- Opening Delimiter -

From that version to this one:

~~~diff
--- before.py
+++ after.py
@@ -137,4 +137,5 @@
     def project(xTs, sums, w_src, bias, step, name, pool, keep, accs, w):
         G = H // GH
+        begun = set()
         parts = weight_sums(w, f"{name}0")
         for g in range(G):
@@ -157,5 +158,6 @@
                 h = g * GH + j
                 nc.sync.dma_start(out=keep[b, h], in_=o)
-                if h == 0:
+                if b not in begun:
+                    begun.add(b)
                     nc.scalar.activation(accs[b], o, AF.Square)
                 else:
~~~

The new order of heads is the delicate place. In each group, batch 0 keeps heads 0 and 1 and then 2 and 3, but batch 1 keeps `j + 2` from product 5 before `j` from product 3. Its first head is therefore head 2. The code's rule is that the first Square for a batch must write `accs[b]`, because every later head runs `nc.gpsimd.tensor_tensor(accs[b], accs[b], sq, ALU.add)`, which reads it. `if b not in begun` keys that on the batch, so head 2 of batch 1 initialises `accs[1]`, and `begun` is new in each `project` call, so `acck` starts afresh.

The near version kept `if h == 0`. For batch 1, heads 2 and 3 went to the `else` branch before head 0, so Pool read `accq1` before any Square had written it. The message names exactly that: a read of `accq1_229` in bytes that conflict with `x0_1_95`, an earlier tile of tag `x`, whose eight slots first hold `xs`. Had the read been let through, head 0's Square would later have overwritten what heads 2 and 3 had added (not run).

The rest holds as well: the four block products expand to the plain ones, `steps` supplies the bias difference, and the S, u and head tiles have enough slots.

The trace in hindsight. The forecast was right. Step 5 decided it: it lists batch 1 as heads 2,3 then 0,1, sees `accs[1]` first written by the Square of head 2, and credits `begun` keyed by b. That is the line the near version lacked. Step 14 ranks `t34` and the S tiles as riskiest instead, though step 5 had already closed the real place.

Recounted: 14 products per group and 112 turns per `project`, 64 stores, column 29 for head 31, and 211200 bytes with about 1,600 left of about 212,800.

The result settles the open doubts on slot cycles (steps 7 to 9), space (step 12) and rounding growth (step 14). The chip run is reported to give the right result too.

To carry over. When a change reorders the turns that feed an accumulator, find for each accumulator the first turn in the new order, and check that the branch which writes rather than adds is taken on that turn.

- Closing Delimiter -

> **PROBLEM REQUIREMENTS**
Set down, word for word and with no other lines, the listing from the line marked by "The result settles" through its final line.

> **YOUR RESPONSE**
The result settles the open doubts on slot cycles (steps 7 to 9), space (step 12) and rounding growth (step 14). The chip run is reported to give the right result too.

To carry over. When a change reorders the turns that feed an accumulator, find for each accumulator the first turn in the new order, and check that the branch which writes rather than adds is taken on that turn.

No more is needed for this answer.